Work to be completed: Copy the result of filtering the entries below for lines that include the string "enumerate".
======
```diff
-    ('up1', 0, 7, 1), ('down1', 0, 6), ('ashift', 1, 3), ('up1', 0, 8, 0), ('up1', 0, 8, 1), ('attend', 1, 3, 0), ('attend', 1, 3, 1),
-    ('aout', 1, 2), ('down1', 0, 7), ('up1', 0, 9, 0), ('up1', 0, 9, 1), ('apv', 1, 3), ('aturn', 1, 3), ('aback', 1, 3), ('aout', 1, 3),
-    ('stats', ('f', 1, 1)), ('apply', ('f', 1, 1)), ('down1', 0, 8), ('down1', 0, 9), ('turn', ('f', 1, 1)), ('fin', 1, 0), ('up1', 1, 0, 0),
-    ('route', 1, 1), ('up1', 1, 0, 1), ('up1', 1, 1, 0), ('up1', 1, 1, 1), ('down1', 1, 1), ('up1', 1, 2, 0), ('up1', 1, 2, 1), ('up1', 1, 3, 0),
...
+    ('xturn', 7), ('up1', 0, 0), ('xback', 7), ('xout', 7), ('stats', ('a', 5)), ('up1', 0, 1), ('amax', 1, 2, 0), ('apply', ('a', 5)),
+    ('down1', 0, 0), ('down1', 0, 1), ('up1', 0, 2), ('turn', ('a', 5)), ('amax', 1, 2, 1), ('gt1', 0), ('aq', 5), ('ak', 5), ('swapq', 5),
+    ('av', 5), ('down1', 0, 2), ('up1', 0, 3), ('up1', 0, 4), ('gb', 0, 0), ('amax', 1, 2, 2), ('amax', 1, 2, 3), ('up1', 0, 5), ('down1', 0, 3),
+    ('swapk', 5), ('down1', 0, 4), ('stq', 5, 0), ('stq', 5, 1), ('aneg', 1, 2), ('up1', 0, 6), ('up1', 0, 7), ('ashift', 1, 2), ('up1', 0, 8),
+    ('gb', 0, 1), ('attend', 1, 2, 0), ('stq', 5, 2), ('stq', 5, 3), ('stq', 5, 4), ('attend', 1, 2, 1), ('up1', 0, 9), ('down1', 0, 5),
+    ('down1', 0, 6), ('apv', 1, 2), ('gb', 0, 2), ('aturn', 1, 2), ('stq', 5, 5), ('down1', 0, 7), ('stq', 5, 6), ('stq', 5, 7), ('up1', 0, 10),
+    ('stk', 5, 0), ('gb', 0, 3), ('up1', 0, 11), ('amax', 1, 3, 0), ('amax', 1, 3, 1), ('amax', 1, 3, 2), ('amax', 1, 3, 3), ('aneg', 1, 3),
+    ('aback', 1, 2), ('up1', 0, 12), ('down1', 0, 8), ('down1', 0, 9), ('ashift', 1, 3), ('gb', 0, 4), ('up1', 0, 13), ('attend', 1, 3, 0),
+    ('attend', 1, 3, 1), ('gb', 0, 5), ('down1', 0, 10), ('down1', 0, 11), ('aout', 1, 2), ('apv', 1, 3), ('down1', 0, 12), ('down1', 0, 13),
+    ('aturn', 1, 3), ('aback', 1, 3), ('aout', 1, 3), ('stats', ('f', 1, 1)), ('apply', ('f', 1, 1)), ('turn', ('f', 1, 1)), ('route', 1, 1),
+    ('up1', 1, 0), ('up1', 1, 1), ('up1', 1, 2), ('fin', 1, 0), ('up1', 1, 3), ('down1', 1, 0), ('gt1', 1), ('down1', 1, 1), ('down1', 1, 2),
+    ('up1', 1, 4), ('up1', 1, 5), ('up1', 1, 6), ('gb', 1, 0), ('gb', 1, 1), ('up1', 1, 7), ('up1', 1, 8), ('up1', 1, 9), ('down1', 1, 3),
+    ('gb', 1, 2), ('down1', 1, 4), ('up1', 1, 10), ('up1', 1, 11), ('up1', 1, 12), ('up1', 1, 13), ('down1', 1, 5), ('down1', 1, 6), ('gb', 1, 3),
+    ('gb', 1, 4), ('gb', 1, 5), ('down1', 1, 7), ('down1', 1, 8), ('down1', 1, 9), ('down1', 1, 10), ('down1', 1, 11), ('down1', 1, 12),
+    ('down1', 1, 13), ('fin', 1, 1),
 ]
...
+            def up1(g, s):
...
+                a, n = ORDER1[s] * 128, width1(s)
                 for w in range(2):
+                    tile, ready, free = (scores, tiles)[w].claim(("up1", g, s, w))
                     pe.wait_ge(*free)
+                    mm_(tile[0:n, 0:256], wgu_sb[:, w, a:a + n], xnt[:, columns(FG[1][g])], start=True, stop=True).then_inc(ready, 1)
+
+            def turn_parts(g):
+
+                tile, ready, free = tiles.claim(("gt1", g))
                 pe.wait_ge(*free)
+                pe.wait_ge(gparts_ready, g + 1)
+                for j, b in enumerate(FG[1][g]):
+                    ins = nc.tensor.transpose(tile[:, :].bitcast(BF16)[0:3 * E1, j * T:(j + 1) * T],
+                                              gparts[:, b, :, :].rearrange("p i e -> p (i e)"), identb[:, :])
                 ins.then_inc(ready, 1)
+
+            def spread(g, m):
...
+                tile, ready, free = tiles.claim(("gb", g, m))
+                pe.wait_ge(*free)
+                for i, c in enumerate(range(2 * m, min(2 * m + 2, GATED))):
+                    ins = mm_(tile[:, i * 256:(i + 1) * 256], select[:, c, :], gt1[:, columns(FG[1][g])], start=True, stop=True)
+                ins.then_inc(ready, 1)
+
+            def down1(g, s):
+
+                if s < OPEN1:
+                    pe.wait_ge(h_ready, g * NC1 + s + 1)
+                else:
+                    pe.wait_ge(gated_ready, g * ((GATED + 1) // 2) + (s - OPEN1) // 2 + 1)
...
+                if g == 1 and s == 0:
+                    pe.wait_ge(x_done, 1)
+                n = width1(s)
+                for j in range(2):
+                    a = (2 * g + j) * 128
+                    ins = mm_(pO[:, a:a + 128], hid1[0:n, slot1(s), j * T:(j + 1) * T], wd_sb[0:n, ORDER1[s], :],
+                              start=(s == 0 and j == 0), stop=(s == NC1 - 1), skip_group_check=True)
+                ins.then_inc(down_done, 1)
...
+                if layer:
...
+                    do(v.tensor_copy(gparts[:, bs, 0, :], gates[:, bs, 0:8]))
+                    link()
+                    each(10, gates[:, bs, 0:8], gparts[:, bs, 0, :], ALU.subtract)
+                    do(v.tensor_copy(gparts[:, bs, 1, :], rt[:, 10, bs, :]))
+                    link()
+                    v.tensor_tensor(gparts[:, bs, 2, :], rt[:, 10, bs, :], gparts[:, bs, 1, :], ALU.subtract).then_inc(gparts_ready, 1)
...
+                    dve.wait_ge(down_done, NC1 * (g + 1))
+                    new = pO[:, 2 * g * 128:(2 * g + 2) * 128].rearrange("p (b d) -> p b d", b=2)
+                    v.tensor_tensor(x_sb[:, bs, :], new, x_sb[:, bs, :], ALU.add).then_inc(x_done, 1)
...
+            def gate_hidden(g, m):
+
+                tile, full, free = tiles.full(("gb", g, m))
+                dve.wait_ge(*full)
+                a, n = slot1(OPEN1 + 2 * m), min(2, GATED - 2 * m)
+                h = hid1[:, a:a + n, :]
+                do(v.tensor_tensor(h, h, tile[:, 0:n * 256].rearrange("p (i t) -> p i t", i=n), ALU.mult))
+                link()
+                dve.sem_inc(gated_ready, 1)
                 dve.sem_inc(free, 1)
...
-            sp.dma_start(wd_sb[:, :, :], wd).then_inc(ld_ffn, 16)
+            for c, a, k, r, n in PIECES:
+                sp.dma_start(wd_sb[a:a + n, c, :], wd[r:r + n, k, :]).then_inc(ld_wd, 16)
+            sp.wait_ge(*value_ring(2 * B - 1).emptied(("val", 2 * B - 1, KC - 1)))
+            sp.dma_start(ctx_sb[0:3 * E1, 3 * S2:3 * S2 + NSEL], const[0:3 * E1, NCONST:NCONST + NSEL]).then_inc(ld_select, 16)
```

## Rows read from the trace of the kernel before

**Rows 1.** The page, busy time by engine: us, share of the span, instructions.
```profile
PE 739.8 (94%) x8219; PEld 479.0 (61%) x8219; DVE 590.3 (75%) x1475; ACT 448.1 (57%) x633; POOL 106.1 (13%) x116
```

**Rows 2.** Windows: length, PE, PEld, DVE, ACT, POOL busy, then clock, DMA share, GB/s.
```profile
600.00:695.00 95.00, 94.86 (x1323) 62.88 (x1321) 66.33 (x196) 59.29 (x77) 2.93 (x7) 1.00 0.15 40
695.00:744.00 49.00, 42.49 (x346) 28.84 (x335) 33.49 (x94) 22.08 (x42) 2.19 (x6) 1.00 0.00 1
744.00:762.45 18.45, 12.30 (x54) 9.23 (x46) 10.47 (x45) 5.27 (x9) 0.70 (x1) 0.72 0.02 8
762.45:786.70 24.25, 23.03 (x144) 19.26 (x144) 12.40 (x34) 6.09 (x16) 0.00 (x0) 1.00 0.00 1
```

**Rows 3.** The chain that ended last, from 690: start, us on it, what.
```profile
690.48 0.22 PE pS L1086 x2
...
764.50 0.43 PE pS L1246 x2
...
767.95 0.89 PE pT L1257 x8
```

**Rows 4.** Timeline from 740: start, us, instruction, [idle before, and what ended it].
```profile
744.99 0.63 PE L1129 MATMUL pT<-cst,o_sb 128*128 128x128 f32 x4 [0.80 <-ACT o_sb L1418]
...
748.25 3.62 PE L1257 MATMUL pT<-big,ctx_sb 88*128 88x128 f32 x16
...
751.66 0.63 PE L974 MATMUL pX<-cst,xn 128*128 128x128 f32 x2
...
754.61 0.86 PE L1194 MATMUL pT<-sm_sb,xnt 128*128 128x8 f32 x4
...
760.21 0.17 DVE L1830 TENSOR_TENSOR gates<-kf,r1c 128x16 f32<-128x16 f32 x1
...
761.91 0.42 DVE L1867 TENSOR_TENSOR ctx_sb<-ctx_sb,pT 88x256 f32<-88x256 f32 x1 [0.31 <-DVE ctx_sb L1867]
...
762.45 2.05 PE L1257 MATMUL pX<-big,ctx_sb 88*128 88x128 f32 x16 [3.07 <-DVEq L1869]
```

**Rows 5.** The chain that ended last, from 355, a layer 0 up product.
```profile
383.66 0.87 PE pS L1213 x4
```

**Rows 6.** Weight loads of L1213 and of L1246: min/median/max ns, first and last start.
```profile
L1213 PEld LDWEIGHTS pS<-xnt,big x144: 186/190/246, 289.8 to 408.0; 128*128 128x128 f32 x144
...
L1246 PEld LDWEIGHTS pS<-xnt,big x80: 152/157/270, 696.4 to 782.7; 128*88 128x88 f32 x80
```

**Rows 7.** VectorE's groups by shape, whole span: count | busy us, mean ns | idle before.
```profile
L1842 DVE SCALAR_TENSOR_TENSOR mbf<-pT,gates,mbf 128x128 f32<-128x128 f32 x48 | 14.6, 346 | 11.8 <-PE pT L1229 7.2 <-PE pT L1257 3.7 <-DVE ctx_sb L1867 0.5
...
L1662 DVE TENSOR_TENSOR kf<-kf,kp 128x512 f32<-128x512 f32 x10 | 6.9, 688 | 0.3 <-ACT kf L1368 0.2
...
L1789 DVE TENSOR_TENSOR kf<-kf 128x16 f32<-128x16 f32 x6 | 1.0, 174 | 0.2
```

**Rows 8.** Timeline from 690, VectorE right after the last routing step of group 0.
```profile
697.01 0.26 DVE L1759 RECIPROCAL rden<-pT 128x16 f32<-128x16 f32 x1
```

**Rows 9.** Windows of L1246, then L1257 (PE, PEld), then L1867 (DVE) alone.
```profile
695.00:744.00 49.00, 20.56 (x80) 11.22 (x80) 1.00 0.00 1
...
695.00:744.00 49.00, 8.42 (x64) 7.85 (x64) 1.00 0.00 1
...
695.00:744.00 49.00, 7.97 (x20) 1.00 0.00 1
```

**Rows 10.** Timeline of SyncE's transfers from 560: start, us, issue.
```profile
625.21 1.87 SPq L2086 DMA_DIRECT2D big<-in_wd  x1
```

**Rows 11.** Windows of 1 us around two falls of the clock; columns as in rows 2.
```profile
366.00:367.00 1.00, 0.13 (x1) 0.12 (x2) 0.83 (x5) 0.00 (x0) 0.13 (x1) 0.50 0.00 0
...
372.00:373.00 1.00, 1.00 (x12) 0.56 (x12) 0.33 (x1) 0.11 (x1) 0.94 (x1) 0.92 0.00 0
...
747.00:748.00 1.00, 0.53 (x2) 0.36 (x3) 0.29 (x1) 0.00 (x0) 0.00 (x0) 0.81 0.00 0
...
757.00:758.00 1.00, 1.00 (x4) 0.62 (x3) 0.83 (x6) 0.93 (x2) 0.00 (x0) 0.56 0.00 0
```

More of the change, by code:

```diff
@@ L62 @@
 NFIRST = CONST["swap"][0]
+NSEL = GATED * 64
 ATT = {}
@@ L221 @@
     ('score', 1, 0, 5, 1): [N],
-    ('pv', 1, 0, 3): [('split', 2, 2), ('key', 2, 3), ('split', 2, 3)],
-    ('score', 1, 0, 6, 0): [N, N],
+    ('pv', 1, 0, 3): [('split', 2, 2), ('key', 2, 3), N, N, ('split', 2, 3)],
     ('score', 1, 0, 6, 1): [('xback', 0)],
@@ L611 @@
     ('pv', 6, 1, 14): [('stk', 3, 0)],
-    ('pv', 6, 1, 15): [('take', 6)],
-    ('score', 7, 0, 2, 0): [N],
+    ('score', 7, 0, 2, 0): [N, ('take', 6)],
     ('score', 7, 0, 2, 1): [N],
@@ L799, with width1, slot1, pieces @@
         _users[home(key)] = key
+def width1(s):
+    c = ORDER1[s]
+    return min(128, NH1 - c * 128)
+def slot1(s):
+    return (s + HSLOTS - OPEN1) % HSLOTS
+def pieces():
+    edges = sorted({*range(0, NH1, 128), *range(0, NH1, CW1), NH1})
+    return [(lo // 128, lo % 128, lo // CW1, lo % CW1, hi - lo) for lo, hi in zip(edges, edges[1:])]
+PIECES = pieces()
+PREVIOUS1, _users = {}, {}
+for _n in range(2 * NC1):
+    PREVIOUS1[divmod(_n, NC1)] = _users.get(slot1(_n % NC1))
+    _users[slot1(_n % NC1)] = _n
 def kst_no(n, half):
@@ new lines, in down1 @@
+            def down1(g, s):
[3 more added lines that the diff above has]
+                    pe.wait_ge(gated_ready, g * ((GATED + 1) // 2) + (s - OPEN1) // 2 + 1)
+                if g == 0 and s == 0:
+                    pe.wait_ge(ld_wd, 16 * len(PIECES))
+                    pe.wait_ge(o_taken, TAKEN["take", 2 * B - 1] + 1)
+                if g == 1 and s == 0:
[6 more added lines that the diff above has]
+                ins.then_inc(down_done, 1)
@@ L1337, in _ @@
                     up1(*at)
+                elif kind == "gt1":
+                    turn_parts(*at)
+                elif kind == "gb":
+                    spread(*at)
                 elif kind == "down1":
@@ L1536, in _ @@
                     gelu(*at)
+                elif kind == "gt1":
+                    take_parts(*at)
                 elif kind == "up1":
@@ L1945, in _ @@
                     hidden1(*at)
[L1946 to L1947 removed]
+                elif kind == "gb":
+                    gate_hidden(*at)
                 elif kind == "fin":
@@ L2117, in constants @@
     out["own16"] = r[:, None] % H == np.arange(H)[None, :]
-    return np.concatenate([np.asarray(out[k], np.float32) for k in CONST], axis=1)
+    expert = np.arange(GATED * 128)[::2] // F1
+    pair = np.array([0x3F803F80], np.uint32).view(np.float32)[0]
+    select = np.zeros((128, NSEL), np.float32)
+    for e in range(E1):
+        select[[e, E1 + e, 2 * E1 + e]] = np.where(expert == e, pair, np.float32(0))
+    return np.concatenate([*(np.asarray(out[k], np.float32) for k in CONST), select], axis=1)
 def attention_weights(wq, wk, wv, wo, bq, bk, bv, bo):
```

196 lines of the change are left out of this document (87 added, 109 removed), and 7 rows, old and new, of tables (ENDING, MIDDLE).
======
Task output:
+                for j, b in enumerate(FG[1][g]):
+                for i, c in enumerate(range(2 * m, min(2 * m + 2, GATED))):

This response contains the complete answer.